Pandangan itu menggambarkan sikap yang tidak menempatkan perubahan kebudayaan sebagai proyek utama kolonial. Belanda disebut semakin memahami bahwa invasi kebudayaan lain bukan langkah yang baik, terutama setelah politik etis diterapkan.

Warisan Belanda Lebih Banyak Berupa Kata

Pengaruh Belanda tetap hadir dalam bahasa Indonesia melalui kata serapan yang digunakan hingga kini. Kata-kata tersebut menjadi bukti adanya hubungan panjang antara masyarakat lokal dan pemerintahan kolonial.

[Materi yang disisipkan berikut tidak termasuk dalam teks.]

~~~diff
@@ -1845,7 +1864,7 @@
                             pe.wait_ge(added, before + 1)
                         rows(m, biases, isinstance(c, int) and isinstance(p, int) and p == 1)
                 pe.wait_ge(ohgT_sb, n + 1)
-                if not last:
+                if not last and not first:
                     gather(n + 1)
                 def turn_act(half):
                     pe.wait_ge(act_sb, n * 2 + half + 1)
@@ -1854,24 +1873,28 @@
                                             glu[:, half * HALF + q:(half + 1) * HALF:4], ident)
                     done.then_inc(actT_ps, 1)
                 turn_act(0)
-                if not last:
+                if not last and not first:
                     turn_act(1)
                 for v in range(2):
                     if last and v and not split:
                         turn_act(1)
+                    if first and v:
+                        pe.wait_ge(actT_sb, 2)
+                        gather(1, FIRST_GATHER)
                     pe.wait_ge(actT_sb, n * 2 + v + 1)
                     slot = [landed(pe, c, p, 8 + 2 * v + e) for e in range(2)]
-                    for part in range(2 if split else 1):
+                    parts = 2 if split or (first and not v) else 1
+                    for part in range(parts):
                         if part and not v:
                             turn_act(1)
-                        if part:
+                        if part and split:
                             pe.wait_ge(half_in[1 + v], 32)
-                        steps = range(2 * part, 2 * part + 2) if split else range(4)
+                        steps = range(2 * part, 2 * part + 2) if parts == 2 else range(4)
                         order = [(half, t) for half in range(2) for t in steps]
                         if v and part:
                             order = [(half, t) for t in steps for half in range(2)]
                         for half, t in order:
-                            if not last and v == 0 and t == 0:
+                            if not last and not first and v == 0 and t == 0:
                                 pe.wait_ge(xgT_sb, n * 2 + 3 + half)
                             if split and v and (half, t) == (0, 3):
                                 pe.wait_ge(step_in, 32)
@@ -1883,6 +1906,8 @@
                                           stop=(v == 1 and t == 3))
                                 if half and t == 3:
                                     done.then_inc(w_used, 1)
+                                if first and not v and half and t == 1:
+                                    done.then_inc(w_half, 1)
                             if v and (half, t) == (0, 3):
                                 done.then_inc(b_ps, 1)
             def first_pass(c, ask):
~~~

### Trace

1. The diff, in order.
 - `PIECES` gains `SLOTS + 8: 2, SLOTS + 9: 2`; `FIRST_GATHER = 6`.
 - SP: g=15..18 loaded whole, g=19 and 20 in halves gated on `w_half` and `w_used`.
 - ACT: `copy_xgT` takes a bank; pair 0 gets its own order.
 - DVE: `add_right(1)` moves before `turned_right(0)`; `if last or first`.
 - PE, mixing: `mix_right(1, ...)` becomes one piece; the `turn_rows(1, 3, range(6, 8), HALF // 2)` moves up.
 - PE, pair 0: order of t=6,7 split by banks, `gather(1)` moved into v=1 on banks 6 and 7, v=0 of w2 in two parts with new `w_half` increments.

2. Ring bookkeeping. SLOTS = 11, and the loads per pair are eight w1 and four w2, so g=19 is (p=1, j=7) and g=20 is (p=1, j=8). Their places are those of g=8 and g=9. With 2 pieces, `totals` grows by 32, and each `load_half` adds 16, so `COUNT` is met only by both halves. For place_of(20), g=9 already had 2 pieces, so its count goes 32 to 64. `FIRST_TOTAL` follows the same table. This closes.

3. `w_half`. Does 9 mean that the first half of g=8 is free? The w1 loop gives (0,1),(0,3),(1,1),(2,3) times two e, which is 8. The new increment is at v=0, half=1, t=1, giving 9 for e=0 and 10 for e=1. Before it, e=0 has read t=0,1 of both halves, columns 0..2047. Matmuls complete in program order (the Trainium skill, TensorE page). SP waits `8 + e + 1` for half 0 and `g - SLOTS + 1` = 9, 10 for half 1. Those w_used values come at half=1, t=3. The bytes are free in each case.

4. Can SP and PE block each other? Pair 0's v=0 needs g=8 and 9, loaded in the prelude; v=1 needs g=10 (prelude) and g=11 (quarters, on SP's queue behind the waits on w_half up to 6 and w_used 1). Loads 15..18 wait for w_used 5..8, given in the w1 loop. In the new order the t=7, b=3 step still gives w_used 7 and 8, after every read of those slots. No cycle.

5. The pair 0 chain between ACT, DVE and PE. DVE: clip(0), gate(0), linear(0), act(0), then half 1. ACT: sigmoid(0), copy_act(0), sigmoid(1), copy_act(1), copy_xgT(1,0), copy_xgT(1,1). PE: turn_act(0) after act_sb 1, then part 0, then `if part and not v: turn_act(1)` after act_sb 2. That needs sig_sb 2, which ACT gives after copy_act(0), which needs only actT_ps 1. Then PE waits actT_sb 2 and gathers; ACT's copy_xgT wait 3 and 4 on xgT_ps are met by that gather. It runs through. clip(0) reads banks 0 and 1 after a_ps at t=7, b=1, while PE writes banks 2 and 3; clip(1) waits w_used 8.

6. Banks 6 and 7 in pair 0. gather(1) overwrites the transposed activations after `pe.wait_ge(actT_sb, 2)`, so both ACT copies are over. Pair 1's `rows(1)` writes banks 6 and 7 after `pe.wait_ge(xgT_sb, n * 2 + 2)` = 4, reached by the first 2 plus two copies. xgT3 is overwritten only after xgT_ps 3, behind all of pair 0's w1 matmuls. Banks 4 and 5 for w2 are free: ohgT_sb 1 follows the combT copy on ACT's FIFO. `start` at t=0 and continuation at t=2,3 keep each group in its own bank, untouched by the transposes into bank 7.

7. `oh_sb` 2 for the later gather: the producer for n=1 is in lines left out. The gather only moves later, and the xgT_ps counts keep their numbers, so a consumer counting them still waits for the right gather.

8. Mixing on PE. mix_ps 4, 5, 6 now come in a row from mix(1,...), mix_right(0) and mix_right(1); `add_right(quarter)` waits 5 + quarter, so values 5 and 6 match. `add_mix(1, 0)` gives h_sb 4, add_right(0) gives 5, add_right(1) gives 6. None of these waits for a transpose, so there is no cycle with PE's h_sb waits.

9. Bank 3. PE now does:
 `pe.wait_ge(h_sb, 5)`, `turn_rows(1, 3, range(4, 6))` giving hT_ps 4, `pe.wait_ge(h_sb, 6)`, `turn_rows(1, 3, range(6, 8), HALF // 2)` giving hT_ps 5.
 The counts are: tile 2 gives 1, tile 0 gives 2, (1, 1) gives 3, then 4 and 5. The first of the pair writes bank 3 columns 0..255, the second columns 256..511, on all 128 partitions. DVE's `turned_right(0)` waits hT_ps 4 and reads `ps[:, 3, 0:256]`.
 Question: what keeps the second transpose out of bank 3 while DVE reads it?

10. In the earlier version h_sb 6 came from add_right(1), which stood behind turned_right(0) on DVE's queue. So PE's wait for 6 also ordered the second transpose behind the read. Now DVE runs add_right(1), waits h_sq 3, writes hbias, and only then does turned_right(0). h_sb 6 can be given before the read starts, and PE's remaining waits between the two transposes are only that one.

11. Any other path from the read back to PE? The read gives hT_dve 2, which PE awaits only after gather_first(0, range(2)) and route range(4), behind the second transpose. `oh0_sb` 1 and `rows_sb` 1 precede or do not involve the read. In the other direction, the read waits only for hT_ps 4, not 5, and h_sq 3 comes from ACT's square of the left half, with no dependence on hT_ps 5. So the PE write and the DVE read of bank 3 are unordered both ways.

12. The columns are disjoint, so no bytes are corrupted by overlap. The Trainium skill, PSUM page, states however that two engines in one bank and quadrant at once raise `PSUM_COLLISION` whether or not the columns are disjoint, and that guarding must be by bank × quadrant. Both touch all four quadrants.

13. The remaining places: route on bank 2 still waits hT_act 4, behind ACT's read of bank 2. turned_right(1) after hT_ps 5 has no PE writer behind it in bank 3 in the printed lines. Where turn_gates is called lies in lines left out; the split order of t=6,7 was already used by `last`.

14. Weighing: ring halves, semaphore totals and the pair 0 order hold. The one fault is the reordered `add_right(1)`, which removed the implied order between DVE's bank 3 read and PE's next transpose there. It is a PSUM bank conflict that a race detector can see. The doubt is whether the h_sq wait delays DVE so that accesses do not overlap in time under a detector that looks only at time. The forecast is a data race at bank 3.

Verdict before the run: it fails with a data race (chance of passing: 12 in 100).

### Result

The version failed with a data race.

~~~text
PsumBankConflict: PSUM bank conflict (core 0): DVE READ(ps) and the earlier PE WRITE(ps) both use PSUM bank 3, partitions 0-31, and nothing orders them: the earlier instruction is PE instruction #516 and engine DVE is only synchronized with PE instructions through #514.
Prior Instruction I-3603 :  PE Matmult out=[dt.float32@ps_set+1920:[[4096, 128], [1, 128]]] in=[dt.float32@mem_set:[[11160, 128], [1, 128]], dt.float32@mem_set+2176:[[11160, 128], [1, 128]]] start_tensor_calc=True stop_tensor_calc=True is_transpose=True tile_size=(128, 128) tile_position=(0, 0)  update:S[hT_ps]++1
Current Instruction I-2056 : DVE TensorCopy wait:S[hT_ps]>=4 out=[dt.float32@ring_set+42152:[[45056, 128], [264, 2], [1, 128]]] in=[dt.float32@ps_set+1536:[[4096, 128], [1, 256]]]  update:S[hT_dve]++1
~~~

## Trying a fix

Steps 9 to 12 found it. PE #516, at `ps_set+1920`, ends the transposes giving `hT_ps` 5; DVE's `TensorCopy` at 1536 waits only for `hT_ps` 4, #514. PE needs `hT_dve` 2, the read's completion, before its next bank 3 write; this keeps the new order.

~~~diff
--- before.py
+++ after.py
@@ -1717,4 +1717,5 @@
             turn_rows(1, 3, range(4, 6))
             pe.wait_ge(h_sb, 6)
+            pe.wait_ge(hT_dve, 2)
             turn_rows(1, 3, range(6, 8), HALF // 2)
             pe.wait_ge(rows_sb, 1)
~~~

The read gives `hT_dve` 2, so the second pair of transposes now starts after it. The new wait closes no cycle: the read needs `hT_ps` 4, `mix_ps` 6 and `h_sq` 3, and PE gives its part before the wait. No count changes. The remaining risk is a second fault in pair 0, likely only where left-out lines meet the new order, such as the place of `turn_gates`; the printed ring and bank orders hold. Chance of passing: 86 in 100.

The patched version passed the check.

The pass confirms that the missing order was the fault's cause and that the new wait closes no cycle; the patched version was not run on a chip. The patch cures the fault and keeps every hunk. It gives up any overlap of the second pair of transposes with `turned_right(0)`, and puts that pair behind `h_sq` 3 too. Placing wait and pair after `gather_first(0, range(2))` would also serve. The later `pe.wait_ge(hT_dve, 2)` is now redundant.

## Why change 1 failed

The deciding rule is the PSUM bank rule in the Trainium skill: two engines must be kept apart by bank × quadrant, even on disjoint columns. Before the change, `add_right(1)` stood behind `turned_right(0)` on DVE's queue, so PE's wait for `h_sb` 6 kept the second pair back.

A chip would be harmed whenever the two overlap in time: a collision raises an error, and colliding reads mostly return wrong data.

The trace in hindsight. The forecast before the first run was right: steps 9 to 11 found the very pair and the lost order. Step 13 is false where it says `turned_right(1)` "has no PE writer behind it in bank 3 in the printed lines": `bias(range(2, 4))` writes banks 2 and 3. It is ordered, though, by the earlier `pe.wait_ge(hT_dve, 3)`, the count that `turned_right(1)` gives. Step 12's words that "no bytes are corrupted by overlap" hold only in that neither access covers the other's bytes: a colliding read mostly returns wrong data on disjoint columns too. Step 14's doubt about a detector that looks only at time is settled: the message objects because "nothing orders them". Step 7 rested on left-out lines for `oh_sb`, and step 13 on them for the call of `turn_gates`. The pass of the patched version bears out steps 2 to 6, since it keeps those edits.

Istilah BelandaPenggunaan dalam Bahasa Indonesia
gordijngorden
bioscoopbioskop
kantoorkantor

Pola Indonesia berbeda dari wilayah Melayu yang mengalami pengaruh kultural Inggris lebih kuat. Penduduk di Malaysia dan Singapura dikenal lebih fasih berbahasa Inggris karena budaya Barat, termasuk bahasanya, lebih membaur dengan kebudayaan lokal.

Di Indonesia, bahasa Indonesia akhirnya tumbuh menjadi bahasa bersama, sedangkan bahasa Belanda terutama diwariskan melalui kosakata. Kondisi itu menjelaskan mengapa masa kekuasaan Belanda yang panjang tidak berbanding lurus dengan kemampuan masyarakat Indonesia menggunakan bahasanya.